Beau piped up. “Is the homeless shelter nearby?”
“Yeah, there’s one not too far from here. Between Paradise and Pebble. Would you like it all to go there?”
“Uh, yeah,” Beau said. And I could see the cogs whirring behind his eyes. “You know what, we’ll take it ourselves, if that’s okay.”
“Oh, well, if you’re sure….”
“Yeah. Thanks anyway.”
On the way out, Beau was suddenly Beau again. After days of pissing and moaning over the robberies, he was almost giddy.
“This feels good, Pais. This actually feels like a lead. There’s a shelter less than a mile away from where we saw Dad. He could easily be there.”

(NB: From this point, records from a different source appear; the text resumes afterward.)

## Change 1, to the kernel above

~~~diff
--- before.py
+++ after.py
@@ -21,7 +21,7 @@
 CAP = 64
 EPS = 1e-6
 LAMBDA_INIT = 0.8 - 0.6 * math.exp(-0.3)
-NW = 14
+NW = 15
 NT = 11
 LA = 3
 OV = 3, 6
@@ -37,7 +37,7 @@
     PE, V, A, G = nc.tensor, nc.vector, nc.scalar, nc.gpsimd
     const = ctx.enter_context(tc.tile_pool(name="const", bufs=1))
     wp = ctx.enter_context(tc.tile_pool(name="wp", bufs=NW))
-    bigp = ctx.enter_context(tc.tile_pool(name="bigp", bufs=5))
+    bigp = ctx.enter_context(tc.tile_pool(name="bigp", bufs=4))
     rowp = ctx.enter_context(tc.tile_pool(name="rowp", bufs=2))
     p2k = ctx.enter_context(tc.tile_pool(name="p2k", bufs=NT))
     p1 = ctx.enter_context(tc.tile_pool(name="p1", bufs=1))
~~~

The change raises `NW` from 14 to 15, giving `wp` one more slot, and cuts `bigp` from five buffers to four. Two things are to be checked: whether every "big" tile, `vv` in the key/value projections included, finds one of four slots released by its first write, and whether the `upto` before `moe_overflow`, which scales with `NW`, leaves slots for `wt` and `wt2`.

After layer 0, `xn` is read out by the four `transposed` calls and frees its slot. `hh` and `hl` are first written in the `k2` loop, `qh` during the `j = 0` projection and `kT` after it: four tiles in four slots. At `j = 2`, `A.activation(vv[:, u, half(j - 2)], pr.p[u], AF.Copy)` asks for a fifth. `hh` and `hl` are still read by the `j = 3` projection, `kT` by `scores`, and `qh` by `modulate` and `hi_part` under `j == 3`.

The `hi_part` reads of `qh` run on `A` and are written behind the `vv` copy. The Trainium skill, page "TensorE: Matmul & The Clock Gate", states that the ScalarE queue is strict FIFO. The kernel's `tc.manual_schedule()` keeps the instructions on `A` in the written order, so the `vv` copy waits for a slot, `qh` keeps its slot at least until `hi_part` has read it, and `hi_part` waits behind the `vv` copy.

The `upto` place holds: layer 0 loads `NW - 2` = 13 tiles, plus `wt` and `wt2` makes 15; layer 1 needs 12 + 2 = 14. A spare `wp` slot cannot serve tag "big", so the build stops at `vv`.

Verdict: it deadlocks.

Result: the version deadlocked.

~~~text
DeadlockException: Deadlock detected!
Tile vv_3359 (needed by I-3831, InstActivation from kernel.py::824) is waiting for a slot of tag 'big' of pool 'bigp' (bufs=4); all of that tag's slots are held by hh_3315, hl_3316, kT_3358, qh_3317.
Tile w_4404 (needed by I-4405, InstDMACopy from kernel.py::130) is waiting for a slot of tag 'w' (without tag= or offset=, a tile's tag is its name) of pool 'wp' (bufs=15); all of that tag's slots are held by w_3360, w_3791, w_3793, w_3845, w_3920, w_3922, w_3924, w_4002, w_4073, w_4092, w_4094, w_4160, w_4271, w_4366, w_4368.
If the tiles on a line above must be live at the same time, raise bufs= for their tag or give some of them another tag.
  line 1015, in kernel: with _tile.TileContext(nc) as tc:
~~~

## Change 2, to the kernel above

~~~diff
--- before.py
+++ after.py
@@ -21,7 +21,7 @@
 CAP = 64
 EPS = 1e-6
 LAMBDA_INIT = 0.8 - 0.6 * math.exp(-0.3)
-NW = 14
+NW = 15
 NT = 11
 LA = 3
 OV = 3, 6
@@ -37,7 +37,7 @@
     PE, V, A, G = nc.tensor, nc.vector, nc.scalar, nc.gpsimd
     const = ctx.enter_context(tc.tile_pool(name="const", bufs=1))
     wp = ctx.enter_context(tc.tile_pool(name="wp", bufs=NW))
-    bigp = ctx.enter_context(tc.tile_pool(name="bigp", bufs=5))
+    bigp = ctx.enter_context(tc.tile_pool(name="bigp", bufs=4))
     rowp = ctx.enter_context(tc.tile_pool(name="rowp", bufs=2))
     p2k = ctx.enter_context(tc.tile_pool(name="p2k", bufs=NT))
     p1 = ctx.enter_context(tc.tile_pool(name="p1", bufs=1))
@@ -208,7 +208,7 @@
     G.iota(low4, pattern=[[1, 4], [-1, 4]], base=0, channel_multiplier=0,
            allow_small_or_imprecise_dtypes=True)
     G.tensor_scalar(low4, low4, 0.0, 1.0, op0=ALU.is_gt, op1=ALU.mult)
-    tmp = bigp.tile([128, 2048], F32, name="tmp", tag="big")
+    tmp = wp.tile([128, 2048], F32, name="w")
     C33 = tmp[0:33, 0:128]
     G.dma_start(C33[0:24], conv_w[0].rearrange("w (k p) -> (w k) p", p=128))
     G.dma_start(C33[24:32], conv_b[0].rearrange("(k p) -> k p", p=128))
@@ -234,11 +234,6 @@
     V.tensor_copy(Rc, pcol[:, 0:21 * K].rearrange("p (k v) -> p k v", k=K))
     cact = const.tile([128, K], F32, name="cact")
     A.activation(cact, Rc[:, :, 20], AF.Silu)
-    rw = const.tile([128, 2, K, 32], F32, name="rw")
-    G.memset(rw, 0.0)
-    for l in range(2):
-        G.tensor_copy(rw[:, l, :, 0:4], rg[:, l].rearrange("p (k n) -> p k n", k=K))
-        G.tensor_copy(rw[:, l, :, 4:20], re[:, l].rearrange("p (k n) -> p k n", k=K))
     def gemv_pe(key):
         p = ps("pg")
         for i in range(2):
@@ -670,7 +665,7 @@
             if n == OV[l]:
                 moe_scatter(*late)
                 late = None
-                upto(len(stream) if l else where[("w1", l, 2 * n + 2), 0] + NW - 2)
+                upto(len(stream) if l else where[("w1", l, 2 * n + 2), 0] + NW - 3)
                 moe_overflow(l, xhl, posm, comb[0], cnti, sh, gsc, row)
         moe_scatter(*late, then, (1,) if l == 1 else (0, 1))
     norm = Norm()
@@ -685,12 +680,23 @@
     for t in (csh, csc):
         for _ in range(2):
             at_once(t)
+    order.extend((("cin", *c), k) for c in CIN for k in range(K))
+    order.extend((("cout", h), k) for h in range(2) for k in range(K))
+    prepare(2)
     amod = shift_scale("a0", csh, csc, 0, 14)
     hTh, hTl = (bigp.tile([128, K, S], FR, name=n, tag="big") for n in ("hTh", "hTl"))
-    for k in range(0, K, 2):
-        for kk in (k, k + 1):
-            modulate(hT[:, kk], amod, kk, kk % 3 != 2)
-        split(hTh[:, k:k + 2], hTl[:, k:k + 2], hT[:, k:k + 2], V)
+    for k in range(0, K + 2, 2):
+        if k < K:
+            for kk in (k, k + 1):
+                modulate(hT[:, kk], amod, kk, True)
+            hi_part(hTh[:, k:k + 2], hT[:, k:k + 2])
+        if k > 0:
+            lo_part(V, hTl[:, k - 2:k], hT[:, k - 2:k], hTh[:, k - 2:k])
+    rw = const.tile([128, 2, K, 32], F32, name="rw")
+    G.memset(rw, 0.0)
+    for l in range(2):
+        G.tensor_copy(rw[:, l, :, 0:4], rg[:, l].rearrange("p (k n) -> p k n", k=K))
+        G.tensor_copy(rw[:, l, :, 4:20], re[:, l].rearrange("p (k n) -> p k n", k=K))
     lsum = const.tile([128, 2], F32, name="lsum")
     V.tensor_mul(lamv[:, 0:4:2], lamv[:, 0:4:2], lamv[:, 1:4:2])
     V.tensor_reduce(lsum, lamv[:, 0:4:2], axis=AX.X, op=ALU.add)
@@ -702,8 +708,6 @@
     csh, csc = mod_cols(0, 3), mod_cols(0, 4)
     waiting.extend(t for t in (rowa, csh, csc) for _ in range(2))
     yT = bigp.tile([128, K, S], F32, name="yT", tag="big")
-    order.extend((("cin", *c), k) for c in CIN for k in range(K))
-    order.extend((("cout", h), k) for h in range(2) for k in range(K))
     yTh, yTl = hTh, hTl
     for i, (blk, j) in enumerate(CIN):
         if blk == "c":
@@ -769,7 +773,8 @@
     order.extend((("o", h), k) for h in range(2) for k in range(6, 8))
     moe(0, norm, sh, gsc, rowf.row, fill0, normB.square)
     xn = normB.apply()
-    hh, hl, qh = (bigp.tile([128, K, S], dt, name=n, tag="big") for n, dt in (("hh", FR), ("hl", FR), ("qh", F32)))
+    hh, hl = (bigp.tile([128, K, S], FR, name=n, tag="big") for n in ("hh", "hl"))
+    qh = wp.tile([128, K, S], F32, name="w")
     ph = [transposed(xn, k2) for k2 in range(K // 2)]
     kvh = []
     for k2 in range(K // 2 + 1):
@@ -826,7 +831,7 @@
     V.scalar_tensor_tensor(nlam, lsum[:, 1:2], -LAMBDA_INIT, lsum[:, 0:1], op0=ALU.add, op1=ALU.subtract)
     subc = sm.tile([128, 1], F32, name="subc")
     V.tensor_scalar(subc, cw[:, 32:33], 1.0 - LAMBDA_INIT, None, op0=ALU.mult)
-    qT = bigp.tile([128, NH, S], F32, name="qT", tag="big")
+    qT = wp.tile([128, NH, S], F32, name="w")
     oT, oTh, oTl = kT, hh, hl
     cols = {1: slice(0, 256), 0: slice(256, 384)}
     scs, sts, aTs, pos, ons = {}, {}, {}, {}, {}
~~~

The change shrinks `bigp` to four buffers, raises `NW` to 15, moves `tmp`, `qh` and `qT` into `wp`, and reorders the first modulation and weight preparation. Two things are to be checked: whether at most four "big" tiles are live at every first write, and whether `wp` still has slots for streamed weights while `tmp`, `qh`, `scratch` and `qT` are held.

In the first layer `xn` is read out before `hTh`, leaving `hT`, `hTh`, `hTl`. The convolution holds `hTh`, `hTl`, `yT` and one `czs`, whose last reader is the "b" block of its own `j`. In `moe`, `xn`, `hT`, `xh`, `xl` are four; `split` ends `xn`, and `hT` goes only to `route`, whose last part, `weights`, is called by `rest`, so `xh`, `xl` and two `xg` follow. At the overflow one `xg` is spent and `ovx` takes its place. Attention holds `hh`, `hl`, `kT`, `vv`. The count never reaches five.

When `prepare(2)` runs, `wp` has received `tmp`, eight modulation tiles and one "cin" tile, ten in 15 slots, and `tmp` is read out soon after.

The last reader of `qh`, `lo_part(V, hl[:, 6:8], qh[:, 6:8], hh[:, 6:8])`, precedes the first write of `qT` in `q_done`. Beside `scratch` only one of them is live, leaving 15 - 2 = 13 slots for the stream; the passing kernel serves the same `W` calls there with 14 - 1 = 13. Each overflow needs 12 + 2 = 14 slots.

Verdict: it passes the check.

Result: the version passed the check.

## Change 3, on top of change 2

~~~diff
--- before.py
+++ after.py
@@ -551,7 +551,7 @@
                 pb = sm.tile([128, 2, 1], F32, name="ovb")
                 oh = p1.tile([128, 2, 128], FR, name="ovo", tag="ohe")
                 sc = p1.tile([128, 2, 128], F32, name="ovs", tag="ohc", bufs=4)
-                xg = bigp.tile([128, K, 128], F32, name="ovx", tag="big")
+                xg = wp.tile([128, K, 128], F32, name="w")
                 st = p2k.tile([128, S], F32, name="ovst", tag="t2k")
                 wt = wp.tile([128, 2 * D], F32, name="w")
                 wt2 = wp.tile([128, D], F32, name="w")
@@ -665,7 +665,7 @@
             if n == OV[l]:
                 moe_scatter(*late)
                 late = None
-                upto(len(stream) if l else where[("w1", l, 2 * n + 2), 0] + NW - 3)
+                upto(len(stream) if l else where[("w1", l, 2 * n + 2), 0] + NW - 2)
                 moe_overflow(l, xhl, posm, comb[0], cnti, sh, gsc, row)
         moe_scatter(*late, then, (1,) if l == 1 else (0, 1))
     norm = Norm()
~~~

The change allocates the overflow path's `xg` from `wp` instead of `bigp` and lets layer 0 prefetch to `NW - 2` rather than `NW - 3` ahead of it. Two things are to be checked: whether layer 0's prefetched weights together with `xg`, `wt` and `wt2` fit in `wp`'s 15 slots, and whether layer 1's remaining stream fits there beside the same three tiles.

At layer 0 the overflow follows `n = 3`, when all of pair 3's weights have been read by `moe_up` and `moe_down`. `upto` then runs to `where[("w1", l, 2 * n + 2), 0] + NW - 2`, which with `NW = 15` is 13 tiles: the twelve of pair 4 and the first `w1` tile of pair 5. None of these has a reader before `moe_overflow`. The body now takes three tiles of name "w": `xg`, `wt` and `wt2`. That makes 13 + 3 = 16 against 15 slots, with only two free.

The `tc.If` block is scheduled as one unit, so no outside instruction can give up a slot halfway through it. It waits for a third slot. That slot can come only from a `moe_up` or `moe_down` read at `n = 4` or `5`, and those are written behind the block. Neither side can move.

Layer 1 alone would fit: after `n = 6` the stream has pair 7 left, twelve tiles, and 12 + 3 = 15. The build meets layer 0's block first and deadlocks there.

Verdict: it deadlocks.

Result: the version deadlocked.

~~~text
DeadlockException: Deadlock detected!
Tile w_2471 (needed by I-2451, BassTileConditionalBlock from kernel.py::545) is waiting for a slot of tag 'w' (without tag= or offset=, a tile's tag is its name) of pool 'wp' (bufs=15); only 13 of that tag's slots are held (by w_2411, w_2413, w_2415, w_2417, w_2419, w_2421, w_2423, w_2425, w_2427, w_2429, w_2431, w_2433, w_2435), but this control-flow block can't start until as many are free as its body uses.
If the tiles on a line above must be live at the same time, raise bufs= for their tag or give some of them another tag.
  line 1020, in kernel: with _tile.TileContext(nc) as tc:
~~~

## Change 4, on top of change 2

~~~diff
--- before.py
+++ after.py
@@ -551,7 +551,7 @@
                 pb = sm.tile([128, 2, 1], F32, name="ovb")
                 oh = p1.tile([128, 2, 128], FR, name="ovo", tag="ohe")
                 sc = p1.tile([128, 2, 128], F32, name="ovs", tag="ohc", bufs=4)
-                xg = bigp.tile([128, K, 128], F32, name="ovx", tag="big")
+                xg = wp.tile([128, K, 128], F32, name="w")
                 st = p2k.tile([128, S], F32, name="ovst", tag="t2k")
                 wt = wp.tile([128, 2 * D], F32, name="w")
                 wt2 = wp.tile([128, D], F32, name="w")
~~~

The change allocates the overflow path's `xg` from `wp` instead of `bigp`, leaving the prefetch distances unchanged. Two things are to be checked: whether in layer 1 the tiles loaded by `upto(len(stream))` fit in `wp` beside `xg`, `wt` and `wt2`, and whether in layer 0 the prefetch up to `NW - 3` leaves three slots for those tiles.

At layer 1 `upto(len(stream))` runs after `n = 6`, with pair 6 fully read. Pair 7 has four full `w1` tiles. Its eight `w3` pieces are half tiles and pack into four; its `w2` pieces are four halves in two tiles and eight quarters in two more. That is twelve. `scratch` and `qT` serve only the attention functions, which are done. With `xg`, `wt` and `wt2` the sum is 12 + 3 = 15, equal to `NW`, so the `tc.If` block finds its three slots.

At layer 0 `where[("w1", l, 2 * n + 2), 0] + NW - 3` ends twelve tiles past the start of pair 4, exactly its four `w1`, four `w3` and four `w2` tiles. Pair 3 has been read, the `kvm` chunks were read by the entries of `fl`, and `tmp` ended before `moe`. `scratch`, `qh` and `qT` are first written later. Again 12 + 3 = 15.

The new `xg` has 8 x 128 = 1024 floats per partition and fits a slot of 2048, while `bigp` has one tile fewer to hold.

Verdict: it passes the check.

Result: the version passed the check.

“He’s not there, Beau, I’m telling you. He wouldn’t be.” I rummaged around in the Mandie’s Candies bag for a Dum Dum Pop and pulled off the wrapper. Lemon.
Beau put his arm
around me and squeezed, like that would inject me with some of his glee. I’d gone all emo since since my birthday cake flashback at the bakery. I didn’t miss Mom; it wasn’t that. But that night, our birthday night, Dad had come home after work, and he took us out for pancakes and we played kickball in the street. And it made everything okay again. That’s why I’d forgotten Mom’s outburst; Dad made me forget it. He was like magic. The thought of finding him in some homeless shelter with all these rejects was disgusting. But the thought of not finding him there made everything feel so much worse.
It was a long walk to the shelter, but I knew we were getting closer to it because there were progressively less and less tourists and more and more homeless people. Men bundled in blankets lying in doorways. A guy with no legs lying on the sidewalk by an upturned wheelchair. Some crackhead having a fight with an invisible man in an alley, screaming at the top of his lungs. He was a kid, the crackhead. About our age.
Typically grim and grimy, the entrance to the shelter looked like the box office of an old movie theater. A woman in a Plexiglas booth was reading People magazine, all dolled up like she was Cinderella in some shitty-assed pumpkin carriage. She looked up. She had large eyes and even larger eyelids to cover them, caked in glossy purple eye shadow.
“Women’s check-in is at four forty-five; men’s at six o’clock,” she drawled. I took it she thought we were checking in.
“No, we’re here to donate some candy,” Beau said, holding up one of the bags to show her. He was sucking on a Dum Dum Pop, too. He’d gone for strawberry. “And we’re looking for somebody. Our dad. He might be here.”
“You don’t want beds? If you just want a meal, dinner’s served at seven….”
I pulled out my Dum Dum Pop. “No, we don’t want beds, or dinner. We just wanna make a donation and see if our dad’s here.”
“You can’t just go in, miss. Women’s check-in is at …”
I scowled at her and nudged my brother to the side so I could speak through the hole in the Plexiglas. “Four forty-five, yeah, you already said so. I don’t want to stay here. I have a bed for the night.” I breathed out, trying to get rid of the poisonous anger that was building up in my lungs. I tried again. I even tried smiling. “Do you have a list of inmates or whatever you call ’em? Could you just look up a name? Please?”